I can either keep pounding on doors, or I can break in. I already know what my decisions going to be, and it doesn't take much imagination to picture the headline in the Daily Mail.

Masked "Hero" Breaks and Enters Edinburgh Flats.

Oh, well. Any publicity is good, right?

I go back to Door Number One and punch the latch in.

 

 

The purple umbrella tells me it's Macy's flat, and I thank my lucky stars that my little gamble paid off. I send Macy a quick email from my mobile just in case she is not kidnapped or dead or missing. 

Macy — Broke your latch. Was worried when you didn't contact me for our meeting and wanted to make sure you were okay. Will secure door from inside. If you need to get back in, send me a message and I'll come help you. PS: Will pay for new latch.

There. No one can fault my willingness to clean up my messes.

I turn on the light and look around. 

Any hope I had that Macy is safe and unharmed gets chased away like the shadows. Dismay puddles in me like water in a gutter.

The kitchen table is littered with papers, and several dirty dishes are broken on the floor, strings of spaghetti still stuck to them. Nothing else seems broken, so I'm not sure if this is the picture of a struggle or just Macy leaving in a big hurry. It's a small flat, not quite a bedsit but close. The single bedroom is cluttered and has clothes strewn about. It could be her normal state of living, but I don't think it is. I turn back for the living area, which has no television or sofa, just a work table that's as much of a mess as the rest of the place.

I look around, wondering how long she's been gone. I just saw her yesterday, and she seemed fine, if a bit rattled. The desk is probably the most obvious place to start looking for information. She's got a large metal cabinet on the left side of the desk. I pull out the drawers one by one. Contrary to the disarray of the rest of the flat, the drawers are organised meticulously. The first holds tools and basic hardware equipment. Pliers, spanner, hammer, soldering iron. A smattering of screws and nuts and bolts. 

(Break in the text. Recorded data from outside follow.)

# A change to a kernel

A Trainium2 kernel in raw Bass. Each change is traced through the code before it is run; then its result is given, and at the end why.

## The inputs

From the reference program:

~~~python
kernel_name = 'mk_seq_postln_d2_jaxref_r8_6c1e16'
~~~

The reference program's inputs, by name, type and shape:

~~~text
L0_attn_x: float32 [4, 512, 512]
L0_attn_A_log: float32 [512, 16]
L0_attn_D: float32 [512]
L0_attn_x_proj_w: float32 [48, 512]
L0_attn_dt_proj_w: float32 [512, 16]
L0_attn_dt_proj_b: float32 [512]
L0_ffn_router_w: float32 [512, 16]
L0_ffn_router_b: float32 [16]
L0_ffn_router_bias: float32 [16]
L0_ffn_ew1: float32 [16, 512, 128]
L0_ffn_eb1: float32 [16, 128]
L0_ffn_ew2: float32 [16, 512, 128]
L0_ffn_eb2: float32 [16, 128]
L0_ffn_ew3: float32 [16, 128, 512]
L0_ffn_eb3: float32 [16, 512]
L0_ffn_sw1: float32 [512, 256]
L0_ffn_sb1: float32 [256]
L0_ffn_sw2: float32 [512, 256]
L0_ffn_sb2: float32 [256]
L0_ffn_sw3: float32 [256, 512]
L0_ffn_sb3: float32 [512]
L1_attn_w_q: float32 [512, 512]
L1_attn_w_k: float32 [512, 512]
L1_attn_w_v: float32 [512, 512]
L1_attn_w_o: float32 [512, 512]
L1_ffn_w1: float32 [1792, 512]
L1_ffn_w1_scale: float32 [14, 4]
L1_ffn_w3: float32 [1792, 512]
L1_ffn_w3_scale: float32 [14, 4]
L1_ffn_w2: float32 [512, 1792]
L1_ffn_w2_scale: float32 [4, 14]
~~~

In the second drawer, I find what looks like surveillance tools. Tiny and discreet. There are a few small boxes with microphones, a couple tiny cameras that would be virtually invisible if mounted to a person or an object in a room. It gives me a bit of a shiver to see how small these things are, and how easy it would be to miss them if you didn't know someone was watching you or what to look for. I slide the drawer shut, wondering if Macy used any of this equipment to know when I would be coming her way. She could have easily bugged or stuck cameras around any of the shrike stencils she painted about the city to lead me to her. 

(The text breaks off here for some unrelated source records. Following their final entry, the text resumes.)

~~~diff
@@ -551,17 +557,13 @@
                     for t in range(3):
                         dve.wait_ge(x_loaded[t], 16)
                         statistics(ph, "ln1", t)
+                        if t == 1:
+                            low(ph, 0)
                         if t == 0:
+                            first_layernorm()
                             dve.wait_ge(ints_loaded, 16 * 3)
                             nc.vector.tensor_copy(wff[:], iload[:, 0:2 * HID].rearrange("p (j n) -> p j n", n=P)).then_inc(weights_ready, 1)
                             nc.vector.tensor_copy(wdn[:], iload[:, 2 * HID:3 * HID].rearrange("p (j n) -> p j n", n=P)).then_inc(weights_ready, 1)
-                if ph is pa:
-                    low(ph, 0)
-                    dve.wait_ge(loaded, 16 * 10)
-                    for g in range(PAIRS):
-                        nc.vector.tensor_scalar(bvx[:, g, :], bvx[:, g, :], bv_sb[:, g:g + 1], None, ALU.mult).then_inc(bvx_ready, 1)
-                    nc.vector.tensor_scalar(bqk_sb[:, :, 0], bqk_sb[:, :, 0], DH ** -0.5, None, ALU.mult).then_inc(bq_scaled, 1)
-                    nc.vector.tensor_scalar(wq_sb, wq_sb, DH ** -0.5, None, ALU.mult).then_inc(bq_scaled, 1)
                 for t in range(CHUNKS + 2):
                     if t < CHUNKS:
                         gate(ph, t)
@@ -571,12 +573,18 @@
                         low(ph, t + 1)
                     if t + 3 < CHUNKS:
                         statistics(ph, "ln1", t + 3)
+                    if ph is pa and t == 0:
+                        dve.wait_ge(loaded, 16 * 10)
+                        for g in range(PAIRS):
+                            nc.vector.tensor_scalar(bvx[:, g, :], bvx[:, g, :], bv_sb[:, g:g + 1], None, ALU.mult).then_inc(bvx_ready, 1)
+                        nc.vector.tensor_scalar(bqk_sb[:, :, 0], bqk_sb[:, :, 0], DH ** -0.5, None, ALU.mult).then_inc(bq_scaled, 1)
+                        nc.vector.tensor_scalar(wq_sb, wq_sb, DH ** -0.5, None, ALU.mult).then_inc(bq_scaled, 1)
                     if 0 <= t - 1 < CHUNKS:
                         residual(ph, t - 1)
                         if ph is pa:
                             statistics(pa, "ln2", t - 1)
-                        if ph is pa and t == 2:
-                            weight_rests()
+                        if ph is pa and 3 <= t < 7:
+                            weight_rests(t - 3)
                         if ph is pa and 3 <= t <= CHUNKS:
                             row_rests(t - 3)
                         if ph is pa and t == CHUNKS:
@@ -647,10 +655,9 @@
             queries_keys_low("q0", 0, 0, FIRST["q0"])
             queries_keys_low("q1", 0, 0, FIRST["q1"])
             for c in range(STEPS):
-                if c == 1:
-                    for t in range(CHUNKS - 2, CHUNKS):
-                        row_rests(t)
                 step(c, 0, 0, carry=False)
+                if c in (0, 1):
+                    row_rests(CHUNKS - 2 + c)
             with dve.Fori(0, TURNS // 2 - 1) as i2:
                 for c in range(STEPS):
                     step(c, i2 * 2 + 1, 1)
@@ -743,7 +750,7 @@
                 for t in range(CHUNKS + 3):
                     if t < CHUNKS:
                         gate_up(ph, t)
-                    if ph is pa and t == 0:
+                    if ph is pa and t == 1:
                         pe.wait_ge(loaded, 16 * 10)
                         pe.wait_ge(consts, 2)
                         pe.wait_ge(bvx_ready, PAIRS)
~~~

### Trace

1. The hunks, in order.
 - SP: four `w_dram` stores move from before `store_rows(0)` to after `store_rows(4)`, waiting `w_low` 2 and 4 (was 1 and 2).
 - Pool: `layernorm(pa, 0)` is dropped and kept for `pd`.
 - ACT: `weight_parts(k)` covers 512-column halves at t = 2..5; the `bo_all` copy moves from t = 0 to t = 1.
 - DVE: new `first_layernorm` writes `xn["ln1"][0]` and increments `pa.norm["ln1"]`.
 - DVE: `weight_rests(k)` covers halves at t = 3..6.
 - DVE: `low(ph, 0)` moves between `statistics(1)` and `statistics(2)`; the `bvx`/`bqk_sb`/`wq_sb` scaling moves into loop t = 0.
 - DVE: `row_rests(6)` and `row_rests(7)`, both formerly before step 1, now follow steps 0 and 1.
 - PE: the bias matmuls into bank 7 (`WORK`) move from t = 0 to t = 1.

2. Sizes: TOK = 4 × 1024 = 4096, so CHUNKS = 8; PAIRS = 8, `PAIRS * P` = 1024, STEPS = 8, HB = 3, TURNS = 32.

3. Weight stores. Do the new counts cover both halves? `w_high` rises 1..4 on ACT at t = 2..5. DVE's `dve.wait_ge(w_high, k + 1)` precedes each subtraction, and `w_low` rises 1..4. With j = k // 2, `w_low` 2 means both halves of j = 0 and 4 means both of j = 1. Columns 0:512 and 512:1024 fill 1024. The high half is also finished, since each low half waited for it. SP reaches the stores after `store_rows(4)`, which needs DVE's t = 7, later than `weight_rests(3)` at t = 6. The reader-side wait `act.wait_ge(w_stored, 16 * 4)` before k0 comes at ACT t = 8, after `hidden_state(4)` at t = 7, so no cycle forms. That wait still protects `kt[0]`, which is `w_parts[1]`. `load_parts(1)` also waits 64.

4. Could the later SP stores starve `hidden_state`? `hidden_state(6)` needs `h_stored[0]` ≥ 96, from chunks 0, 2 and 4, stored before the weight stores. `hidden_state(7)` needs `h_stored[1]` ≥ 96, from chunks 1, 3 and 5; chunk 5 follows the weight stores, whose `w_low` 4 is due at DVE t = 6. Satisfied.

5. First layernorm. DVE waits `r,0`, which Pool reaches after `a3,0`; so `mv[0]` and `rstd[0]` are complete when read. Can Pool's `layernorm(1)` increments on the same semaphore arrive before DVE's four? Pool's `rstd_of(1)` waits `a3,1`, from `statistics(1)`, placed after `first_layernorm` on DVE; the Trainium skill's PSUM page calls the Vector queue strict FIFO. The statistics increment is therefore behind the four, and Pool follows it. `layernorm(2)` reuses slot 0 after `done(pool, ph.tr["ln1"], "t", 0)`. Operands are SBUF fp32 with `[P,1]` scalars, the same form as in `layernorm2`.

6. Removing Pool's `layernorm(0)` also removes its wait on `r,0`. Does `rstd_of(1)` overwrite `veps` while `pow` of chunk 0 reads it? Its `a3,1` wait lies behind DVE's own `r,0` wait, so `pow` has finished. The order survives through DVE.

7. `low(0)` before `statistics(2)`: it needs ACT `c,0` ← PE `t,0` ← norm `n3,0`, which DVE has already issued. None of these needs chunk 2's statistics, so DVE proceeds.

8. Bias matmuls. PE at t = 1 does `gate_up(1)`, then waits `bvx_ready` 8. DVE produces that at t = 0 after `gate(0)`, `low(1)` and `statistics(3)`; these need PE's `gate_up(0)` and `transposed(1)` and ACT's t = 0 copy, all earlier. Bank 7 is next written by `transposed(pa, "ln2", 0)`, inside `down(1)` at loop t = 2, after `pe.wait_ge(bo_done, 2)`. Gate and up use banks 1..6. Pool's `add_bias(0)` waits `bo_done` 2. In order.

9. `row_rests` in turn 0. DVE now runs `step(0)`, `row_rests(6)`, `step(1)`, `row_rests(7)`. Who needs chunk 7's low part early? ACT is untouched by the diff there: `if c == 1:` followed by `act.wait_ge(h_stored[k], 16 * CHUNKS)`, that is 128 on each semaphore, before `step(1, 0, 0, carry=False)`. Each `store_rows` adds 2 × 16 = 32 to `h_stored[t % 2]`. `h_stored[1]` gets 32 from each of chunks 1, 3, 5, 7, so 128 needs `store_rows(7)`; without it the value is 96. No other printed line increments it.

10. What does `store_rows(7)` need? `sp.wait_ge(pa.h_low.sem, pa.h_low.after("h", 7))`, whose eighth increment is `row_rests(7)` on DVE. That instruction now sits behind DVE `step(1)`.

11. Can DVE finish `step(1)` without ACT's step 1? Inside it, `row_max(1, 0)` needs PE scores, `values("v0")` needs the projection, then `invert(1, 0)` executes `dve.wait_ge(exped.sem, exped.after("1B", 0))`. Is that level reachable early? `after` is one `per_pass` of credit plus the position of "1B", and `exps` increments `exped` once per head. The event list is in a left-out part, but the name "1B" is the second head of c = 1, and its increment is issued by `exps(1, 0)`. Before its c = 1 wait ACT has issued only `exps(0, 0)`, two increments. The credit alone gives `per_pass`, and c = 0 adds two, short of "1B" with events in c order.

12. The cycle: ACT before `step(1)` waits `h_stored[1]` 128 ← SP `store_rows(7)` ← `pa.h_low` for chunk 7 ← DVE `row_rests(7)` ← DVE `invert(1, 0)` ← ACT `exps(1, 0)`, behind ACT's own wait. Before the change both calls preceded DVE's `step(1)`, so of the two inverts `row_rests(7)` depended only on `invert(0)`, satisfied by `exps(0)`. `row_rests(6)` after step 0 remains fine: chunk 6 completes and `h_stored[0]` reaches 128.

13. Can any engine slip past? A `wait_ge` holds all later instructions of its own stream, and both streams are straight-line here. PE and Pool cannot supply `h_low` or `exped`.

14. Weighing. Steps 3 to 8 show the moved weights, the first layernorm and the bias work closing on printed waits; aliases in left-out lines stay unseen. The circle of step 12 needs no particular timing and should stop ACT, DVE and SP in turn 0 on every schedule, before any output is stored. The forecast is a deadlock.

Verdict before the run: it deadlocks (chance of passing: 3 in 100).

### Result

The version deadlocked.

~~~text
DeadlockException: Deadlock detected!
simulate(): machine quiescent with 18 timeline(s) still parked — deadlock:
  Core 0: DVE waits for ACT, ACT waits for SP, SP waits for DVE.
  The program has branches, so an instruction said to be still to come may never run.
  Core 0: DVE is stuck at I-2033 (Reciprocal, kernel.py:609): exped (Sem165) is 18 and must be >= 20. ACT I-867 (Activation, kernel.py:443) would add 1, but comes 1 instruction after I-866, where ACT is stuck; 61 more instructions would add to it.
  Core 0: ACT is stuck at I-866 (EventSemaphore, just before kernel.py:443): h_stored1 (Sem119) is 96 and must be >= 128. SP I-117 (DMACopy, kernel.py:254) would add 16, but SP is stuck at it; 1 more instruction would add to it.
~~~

The third drawer is all wires of different colours, plastic zip ties, and various fasteners. Nothing of interest to me. The fourth and final drawer, however, has many interesting things. 

Two handguns are mounted on the sides of the drawer. They're the most obvious occupants. Handguns aren't easy to get in Scotland, and considering Macy's status, I'm fairly certain they're not legal. The drawer also holds two racks of vials. I pick up one vial and read the bottom. Midazolam. It's a tranquilliser. I know that from when Da had to have someone subdue one of our rams when I was a bairn. The vials don't look quite like those you'd see in a doctor's office, and when I look at the front of the drawer, I realise why.

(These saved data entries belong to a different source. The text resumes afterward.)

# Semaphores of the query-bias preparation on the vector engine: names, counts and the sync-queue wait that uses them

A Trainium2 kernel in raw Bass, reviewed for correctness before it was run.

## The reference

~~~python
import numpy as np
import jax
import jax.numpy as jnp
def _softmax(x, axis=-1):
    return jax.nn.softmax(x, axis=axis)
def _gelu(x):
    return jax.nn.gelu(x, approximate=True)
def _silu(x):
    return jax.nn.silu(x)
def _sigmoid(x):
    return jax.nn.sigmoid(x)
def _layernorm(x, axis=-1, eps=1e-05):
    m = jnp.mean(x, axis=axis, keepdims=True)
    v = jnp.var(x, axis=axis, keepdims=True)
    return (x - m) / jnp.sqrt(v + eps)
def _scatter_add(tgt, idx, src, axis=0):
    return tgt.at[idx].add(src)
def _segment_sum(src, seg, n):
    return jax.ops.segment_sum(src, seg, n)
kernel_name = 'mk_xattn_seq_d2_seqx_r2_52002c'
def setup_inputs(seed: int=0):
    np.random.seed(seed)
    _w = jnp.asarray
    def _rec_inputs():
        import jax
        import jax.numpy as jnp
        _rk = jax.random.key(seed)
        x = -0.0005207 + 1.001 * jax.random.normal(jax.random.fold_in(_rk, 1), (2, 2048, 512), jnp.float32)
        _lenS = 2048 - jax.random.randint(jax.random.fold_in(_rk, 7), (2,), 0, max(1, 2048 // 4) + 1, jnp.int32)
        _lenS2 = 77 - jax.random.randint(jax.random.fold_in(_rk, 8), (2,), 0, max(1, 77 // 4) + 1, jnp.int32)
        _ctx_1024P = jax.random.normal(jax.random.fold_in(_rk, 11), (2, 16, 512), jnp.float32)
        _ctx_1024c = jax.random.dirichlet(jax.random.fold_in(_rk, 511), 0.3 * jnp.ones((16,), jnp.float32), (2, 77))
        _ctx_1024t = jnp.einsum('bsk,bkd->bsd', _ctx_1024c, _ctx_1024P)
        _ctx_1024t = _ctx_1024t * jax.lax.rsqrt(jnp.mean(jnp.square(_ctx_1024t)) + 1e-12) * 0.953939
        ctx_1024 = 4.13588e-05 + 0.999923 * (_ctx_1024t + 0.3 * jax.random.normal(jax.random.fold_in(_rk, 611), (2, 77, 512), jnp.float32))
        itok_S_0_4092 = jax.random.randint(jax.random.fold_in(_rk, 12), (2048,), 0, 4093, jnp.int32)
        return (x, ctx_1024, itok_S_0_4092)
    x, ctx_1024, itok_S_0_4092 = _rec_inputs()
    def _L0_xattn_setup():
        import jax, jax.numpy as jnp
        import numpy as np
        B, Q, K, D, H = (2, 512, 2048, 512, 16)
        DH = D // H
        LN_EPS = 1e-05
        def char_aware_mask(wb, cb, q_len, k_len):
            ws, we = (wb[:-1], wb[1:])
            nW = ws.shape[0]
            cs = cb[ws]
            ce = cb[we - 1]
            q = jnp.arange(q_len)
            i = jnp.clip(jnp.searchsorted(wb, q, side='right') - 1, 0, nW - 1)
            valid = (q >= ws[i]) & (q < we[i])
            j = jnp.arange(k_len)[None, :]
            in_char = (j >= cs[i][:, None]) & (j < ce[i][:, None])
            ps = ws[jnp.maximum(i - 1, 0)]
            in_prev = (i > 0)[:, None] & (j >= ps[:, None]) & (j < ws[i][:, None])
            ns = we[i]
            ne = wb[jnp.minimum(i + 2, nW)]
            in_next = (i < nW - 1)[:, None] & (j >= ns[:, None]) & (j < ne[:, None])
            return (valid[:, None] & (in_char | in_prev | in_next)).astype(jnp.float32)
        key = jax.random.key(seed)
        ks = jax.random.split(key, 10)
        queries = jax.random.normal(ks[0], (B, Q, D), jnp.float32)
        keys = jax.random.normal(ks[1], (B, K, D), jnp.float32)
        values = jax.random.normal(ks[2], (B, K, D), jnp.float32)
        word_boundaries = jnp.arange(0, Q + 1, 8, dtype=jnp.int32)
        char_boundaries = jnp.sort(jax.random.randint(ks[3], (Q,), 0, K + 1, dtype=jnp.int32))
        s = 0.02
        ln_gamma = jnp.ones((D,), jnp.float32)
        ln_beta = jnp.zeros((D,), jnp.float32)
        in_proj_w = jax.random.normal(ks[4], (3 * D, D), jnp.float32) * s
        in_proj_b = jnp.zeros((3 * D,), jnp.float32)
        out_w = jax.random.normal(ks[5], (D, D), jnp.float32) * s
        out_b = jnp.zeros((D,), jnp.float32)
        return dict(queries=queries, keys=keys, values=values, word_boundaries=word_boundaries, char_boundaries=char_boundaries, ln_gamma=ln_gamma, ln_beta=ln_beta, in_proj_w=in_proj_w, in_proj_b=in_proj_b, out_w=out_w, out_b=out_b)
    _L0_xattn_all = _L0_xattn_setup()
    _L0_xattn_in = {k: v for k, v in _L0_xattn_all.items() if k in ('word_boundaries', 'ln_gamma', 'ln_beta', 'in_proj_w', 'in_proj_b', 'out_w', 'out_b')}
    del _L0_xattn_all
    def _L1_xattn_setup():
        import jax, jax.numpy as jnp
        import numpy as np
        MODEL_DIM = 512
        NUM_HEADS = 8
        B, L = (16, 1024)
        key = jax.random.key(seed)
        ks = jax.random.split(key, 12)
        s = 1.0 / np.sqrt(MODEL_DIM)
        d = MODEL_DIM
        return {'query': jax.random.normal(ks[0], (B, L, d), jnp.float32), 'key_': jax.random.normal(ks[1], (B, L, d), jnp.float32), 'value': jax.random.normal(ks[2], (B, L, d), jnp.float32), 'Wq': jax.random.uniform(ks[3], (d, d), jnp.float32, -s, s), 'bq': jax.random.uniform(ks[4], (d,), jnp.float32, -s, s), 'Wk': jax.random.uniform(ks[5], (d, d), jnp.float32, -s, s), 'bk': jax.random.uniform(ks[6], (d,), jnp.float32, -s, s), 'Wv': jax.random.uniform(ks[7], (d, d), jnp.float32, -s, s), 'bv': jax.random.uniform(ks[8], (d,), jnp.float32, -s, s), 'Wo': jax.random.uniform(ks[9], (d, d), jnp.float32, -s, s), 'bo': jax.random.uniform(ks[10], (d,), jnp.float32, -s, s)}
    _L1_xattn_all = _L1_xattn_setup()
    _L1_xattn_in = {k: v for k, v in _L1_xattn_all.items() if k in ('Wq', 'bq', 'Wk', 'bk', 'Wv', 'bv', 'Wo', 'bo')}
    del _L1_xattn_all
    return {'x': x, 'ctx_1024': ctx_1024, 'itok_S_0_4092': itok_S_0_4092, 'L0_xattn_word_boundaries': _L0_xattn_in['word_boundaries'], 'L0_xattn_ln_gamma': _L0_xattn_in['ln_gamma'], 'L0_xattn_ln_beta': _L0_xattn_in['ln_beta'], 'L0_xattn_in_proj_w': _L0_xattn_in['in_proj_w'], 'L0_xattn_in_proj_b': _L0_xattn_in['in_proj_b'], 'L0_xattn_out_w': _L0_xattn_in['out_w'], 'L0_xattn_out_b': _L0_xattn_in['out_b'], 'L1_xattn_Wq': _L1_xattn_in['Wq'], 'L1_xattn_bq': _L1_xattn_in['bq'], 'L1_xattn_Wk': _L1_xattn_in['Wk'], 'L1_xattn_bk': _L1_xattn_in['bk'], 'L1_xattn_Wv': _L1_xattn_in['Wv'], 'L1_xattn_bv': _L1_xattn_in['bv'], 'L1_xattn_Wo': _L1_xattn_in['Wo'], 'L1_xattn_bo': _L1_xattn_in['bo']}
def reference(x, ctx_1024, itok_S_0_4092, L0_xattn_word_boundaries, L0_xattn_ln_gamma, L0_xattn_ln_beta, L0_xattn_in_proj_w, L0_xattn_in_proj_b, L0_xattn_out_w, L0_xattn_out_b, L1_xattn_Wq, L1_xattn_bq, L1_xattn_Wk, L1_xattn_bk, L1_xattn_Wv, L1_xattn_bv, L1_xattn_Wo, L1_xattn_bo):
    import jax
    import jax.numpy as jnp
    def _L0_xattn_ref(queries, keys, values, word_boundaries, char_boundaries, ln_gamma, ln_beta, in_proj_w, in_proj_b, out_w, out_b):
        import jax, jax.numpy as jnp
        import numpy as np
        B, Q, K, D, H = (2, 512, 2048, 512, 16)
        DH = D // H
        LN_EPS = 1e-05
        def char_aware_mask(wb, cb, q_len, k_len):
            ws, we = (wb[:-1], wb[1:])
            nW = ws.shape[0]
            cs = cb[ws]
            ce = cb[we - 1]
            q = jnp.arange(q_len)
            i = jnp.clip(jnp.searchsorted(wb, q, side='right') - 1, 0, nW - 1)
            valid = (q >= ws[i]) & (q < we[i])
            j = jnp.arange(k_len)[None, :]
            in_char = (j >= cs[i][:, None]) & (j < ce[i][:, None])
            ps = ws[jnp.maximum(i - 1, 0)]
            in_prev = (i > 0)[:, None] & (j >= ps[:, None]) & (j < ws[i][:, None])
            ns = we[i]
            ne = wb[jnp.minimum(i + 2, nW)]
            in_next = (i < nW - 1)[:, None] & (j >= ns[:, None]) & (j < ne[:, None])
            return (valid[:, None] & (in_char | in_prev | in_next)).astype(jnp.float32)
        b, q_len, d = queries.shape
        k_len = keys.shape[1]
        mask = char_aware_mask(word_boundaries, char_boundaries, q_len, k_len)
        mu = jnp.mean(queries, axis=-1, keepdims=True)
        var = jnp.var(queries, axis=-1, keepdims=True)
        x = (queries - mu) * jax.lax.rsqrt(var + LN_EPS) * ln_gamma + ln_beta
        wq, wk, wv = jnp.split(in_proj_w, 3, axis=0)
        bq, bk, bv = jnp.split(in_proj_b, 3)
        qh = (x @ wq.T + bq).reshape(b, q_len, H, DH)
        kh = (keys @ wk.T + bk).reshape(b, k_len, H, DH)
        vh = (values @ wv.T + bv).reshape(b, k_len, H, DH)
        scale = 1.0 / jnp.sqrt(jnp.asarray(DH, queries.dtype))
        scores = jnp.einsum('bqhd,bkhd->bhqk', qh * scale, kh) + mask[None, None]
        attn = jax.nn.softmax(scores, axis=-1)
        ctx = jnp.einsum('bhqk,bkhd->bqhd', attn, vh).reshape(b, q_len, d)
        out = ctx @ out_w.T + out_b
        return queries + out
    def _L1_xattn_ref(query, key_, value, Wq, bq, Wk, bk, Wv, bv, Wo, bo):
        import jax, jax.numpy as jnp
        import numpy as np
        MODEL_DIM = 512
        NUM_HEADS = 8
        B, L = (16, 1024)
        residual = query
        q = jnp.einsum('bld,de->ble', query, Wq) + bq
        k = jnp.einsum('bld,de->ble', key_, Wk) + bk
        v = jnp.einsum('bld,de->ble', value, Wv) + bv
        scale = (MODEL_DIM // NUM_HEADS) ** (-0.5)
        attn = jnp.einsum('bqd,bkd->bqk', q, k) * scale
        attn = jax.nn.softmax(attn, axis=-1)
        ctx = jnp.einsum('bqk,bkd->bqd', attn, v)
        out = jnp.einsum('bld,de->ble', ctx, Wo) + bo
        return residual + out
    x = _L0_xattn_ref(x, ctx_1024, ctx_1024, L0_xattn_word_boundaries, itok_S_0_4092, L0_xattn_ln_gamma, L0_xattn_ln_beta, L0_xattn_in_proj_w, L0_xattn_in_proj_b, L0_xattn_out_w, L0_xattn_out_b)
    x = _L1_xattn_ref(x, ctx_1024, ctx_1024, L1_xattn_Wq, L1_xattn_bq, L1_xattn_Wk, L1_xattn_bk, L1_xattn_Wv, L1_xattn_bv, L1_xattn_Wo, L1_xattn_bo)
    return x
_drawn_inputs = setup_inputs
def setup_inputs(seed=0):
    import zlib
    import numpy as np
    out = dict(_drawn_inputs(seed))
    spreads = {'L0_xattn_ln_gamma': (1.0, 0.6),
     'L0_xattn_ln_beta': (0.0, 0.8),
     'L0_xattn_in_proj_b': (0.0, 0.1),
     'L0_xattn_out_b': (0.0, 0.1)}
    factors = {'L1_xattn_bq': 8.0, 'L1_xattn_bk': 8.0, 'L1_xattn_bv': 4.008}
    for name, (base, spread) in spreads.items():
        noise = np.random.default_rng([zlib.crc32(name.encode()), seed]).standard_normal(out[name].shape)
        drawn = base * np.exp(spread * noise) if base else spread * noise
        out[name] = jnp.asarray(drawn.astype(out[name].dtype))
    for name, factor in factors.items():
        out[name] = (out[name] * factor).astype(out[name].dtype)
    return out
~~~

There's another gun mounted there, and where the barrel is on the handguns, there's what looks like a hypodermic needle.

I put the rack of vials back where I found it, wondering why Macy needs tranquillisers. I dismiss the idea that she needs them for me, because even an entire vial of midazolam wouldn't drop me. When Edmund Frost kidnapped me, he used elephant tranqs. 

Perks of my metabolism at work.

There's a small black case in front of the tranquillisers. I pick it up, turning it over in my hands to find the zipper that runs around the edge. Inside are four small syringes, but not the cheap plastic type. Sleek, metal, deadly. They're each capped. I pull off a cap to examine the needle itself, which is almost as thin as the beading needles my mum used to use. Upon closer inspection, I see that the needle is jointed, as if it's meant to break off a centimetre before the tip. I lift up the tray that holds them and find a small insert.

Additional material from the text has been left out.